The Importance of Support Services
Practising psychologist Sehar Moughal says it is often assumed that therapy support for trauma is needed immediately after an event; however, trauma processing can be delayed or happen months or even years later. Moughal works with survivors of family and gendered violence and those with traumatic brain injuries (TBI). "People forget that it takes a while for a person to move away from the fight-or-flight response and it can take a long time for them to try to make sense of the traumatic experience," she says. "There might be short-term funding or support for a group of people or a community immediately after a traumatic event. But, let’s say six months down the line, that’s when the psychology and therapy services really need to be in place as well." Immediately after a traumatic event, the brain’s focus is on basic functioning for survival; people are not always ready for recall and reflection at that stage, she says.

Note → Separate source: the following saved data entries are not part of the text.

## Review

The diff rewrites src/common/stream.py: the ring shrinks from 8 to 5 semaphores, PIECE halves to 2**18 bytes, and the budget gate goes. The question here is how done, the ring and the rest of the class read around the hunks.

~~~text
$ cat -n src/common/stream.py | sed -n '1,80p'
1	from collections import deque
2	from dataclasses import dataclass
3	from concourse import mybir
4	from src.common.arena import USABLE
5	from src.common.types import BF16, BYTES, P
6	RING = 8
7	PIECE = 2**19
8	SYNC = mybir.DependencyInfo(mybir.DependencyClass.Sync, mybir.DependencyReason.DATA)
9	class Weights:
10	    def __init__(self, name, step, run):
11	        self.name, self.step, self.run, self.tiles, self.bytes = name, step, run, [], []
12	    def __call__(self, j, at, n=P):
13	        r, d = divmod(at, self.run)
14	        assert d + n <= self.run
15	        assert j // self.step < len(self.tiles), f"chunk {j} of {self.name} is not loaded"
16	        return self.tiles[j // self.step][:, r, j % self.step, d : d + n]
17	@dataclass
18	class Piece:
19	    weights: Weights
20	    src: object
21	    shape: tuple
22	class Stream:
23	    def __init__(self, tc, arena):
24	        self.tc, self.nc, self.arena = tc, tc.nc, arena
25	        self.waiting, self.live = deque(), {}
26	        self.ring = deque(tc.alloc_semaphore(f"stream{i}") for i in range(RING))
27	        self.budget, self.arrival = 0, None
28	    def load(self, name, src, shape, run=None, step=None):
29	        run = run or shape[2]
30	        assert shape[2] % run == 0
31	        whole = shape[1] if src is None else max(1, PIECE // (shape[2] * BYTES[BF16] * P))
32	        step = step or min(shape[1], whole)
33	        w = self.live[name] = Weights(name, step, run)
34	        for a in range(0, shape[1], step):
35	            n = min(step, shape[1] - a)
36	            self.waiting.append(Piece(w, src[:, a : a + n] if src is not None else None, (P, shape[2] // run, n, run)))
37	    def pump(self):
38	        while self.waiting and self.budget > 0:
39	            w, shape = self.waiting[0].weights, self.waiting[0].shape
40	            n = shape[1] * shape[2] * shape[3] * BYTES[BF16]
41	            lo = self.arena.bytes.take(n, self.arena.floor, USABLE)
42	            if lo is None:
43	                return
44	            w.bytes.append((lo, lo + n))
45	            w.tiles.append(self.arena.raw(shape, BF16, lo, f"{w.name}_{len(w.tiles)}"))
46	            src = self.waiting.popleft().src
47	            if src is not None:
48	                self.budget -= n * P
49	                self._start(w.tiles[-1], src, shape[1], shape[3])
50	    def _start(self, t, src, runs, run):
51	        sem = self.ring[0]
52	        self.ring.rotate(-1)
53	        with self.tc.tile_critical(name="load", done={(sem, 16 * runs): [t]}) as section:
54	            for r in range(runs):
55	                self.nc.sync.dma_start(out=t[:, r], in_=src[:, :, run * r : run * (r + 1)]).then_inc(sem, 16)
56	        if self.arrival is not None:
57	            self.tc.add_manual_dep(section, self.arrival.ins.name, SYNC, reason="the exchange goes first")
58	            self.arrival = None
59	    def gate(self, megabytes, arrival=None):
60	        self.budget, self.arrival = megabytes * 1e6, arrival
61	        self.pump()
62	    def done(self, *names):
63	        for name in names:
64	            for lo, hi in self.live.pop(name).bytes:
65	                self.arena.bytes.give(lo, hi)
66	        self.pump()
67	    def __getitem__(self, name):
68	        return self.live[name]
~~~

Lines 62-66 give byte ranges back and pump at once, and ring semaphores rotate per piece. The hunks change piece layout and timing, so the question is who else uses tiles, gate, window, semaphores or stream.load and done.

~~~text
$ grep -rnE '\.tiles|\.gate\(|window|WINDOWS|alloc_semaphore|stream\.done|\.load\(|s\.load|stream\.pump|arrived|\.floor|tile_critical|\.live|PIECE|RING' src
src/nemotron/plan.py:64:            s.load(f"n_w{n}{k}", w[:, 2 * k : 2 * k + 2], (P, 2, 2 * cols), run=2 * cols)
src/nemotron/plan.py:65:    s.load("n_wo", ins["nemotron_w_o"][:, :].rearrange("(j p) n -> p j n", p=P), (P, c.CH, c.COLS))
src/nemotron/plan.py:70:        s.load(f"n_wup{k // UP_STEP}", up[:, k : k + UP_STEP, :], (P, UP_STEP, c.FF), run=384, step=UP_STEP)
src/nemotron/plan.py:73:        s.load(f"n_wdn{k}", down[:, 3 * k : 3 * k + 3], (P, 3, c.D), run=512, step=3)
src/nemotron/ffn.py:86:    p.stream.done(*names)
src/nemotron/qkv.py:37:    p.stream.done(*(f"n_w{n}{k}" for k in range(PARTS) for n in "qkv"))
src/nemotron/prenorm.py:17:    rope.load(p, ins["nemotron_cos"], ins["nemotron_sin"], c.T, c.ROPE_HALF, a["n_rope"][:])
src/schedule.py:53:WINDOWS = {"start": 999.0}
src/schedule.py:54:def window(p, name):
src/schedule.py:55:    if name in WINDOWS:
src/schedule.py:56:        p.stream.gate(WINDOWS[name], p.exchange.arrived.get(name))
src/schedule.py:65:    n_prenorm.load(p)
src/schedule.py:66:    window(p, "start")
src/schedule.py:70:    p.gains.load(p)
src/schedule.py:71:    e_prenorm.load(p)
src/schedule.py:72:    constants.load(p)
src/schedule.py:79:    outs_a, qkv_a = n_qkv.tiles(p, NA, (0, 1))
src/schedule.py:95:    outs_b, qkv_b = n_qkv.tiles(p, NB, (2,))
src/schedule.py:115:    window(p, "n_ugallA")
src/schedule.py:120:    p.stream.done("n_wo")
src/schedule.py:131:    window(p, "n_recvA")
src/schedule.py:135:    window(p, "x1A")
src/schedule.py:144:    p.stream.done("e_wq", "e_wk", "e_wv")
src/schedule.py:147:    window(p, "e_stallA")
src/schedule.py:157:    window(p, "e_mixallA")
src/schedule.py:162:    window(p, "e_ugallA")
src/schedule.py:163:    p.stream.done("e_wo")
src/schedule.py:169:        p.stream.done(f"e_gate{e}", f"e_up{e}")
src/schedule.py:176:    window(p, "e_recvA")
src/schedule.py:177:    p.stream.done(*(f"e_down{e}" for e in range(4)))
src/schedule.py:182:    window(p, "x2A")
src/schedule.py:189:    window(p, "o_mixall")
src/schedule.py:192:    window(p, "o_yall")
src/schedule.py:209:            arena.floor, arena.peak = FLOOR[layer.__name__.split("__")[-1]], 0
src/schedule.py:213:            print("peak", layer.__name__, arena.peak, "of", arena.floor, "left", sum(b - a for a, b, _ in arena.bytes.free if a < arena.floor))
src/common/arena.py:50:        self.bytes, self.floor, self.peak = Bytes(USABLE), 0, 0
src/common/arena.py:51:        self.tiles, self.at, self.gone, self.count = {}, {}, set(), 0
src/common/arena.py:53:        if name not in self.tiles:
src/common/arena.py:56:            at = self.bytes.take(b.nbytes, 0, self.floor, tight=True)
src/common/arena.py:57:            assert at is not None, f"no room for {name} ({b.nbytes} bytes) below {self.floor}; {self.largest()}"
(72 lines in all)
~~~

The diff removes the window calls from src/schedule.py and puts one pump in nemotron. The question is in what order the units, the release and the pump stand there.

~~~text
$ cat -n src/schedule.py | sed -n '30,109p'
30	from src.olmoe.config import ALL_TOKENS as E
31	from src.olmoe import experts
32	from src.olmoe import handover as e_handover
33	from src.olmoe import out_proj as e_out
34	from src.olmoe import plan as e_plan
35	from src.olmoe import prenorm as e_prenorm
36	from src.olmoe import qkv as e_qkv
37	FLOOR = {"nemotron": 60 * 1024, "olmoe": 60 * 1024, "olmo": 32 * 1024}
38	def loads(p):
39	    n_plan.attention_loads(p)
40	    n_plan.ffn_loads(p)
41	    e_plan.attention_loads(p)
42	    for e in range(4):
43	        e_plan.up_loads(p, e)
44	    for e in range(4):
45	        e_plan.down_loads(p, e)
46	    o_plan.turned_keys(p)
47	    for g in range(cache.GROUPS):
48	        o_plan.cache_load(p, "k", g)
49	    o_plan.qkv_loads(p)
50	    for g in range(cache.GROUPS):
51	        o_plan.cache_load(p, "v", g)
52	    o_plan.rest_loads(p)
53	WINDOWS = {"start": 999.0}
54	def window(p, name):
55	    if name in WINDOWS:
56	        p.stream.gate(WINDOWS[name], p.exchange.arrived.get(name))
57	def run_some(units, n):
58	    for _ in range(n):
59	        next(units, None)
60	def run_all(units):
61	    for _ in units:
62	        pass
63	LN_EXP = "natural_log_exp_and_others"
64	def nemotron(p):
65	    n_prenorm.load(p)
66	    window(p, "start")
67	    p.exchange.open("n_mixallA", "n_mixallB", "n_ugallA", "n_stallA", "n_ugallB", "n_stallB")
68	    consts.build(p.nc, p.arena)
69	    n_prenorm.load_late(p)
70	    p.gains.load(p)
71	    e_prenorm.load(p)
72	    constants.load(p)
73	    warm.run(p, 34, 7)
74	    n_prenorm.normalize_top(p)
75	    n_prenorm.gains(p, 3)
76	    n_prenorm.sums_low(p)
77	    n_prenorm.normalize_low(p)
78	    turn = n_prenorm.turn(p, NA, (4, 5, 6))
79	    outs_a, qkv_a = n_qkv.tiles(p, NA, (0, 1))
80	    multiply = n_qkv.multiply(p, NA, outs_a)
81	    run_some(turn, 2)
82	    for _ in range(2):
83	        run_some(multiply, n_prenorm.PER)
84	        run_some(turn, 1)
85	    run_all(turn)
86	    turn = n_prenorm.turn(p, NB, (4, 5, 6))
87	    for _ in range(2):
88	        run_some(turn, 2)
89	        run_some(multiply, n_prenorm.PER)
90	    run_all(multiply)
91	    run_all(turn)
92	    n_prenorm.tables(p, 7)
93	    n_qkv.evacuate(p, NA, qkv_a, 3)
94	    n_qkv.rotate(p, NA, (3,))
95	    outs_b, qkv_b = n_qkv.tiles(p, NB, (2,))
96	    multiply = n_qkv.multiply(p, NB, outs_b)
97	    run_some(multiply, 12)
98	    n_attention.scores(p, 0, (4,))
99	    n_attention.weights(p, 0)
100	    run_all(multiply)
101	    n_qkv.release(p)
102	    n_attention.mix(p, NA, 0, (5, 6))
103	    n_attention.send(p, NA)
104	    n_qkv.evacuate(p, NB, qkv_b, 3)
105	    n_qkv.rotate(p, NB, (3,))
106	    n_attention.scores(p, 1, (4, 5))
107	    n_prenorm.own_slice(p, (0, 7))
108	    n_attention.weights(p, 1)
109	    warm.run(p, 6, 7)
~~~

The Challenges of Social Media
The long wait times and shortage of professionals within the mental health system could contribute to difficulties in helping schools recover from traumatic events. Wang says many of the professionals she spoke to felt powerless because they might be able to see a young person desperately in need of support only once a week or less, and it left professionals feeling lonely, overwhelmed, and frustrated by the system. Social media can exacerbate the challenges of responding to traumatic events, and school leaders need to be prepared for the rapid dissemination of information and potential misinformation. Burton believes that if the canyoning tragedy happened now, there would be videos popping up online from the kids that were at the camp, and the story would have unfolded exponentially faster. "I just shudder to think … it would have made the job a lot harder, I think. People would have been forming conclusions, making judgments. I think that’s one thing now for all school leaders, you’ve got to make the assumption that it will be out there before you know it. And therefore, you’re essentially running on the back foot."

Conclusion and Recommendations
Wang has found using art and visual expression are effective ways to communicate or process trauma. Burton says school leaders need to be absolutely resolute in the belief they are there first and foremost for people – and not for the institution’s reputation. "Whatever the trauma is or whatever the event is that produces the trauma, this is part of an unfolding story for your organisation that will always be there. You ignore it at your peril. Embrace it for the life of the community," he says. Coroner Tania Tetitaha called for a single, co-ordinated care pathway that ensures continuity of support, after an inquest into a tragic cluster of youth suicides in Northland. The coroner also noted the Ministry of Education should consider law reform to resolve the funding issue. By prioritizing support services, addressing the challenges of social media, and providing training and resources for school counsellors and mental health workers, schools can better respond to traumatic events and support affected families and students.